→ **PROBLEM TO WORK ON**
Every record that follows should be written out again without any change.

[[ RECORDS TO USE, beginning ]]

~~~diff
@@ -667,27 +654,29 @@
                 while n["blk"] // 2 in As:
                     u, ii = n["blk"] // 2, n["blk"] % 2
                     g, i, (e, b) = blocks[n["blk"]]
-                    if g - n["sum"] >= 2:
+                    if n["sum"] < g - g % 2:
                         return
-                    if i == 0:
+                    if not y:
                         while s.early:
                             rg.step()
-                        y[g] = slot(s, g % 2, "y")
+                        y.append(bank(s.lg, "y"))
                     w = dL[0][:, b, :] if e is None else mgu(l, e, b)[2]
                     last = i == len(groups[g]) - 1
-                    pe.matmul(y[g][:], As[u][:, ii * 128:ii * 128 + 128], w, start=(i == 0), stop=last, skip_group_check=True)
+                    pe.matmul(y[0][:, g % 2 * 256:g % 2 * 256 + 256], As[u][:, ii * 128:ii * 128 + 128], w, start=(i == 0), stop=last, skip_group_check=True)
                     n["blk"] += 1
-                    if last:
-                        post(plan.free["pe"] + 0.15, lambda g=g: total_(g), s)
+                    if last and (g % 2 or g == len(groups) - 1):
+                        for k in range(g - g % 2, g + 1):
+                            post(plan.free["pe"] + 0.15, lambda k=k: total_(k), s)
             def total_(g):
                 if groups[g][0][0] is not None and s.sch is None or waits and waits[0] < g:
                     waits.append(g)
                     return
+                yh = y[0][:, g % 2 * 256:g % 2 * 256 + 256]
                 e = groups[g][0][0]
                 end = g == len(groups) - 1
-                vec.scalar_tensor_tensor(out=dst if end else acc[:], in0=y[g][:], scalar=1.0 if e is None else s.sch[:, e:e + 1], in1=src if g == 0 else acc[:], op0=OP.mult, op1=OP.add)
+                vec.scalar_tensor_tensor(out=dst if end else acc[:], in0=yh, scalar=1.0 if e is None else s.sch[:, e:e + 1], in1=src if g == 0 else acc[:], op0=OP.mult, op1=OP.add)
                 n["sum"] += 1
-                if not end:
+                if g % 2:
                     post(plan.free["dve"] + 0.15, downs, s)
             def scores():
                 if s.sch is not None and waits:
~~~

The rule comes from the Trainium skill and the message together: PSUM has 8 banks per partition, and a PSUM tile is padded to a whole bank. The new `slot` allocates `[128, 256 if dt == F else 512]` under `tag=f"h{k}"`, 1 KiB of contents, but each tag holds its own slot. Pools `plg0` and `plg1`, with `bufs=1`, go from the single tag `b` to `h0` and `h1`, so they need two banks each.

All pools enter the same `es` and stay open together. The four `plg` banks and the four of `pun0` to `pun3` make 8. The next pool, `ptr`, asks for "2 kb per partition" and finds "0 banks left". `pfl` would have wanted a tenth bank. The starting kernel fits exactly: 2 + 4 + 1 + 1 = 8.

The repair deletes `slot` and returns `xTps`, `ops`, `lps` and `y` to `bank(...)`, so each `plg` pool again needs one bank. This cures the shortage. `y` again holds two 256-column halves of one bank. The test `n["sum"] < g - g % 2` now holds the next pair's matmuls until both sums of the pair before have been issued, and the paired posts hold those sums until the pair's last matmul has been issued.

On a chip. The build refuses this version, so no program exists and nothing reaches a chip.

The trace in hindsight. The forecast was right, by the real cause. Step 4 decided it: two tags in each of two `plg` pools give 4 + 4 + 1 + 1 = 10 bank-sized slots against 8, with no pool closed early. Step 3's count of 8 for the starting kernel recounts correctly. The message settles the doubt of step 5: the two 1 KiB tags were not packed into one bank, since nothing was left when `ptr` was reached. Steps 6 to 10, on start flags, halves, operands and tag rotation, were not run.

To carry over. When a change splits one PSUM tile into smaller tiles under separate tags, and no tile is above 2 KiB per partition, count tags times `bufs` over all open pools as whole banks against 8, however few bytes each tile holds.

[[ RECORDS TO USE, end ]]

→ **SOLVED PROBLEM**
~~~diff
@@ -667,27 +654,29 @@
                 while n["blk"] // 2 in As:
                     u, ii = n["blk"] // 2, n["blk"] % 2
                     g, i, (e, b) = blocks[n["blk"]]
-                    if g - n["sum"] >= 2:
+                    if n["sum"] < g - g % 2:
                         return
-                    if i == 0:
+                    if not y:
                         while s.early:
                             rg.step()
-                        y[g] = slot(s, g % 2, "y")
+                        y.append(bank(s.lg, "y"))
                     w = dL[0][:, b, :] if e is None else mgu(l, e, b)[2]
                     last = i == len(groups[g]) - 1
-                    pe.matmul(y[g][:], As[u][:, ii * 128:ii * 128 + 128], w, start=(i == 0), stop=last, skip_group_check=True)
+                    pe.matmul(y[0][:, g % 2 * 256:g % 2 * 256 + 256], As[u][:, ii * 128:ii * 128 + 128], w, start=(i == 0), stop=last, skip_group_check=True)
                     n["blk"] += 1
-                    if last:
-                        post(plan.free["pe"] + 0.15, lambda g=g: total_(g), s)
+                    if last and (g % 2 or g == len(groups) - 1):
+                        for k in range(g - g % 2, g + 1):
+                            post(plan.free["pe"] + 0.15, lambda k=k: total_(k), s)
             def total_(g):
                 if groups[g][0][0] is not None and s.sch is None or waits and waits[0] < g:
                     waits.append(g)
                     return
+                yh = y[0][:, g % 2 * 256:g % 2 * 256 + 256]
                 e = groups[g][0][0]
                 end = g == len(groups) - 1
-                vec.scalar_tensor_tensor(out=dst if end else acc[:], in0=y[g][:], scalar=1.0 if e is None else s.sch[:, e:e + 1], in1=src if g == 0 else acc[:], op0=OP.mult, op1=OP.add)
+                vec.scalar_tensor_tensor(out=dst if end else acc[:], in0=yh, scalar=1.0 if e is None else s.sch[:, e:e + 1], in1=src if g == 0 else acc[:], op0=OP.mult, op1=OP.add)
                 n["sum"] += 1
-                if not end:
+                if g % 2:
                     post(plan.free["dve"] + 0.15, downs, s)
             def scores():
                 if s.sch is not None and waits:
~~~

The rule comes from the Trainium skill and the message together: PSUM has 8 banks per partition, and a PSUM tile is padded to a whole bank. The new `slot` allocates `[128, 256 if dt == F else 512]` under `tag=f"h{k}"`, 1 KiB of contents, but each tag holds its own slot. Pools `plg0` and `plg1`, with `bufs=1`, go from the single tag `b` to `h0` and `h1`, so they need two banks each.

All pools enter the same `es` and stay open together. The four `plg` banks and the four of `pun0` to `pun3` make 8. The next pool, `ptr`, asks for "2 kb per partition" and finds "0 banks left". `pfl` would have wanted a tenth bank. The starting kernel fits exactly: 2 + 4 + 1 + 1 = 8.

The repair deletes `slot` and returns `xTps`, `ops`, `lps` and `y` to `bank(...)`, so each `plg` pool again needs one bank. This cures the shortage. `y` again holds two 256-column halves of one bank. The test `n["sum"] < g - g % 2` now holds the next pair's matmuls until both sums of the pair before have been issued, and the paired posts hold those sums until the pair's last matmul has been issued.

On a chip. The build refuses this version, so no program exists and nothing reaches a chip.

The trace in hindsight. The forecast was right, by the real cause. Step 4 decided it: two tags in each of two `plg` pools give 4 + 4 + 1 + 1 = 10 bank-sized slots against 8, with no pool closed early. Step 3's count of 8 for the starting kernel recounts correctly. The message settles the doubt of step 5: the two 1 KiB tags were not packed into one bank, since nothing was left when `ptr` was reached. Steps 6 to 10, on start flags, halves, operands and tag rotation, were not run.

To carry over. When a change splits one PSUM tile into smaller tiles under separate tags, and no tile is above 2 KiB per partition, count tags times `bufs` over all open pools as whole banks against 8, however few bytes each tile holds.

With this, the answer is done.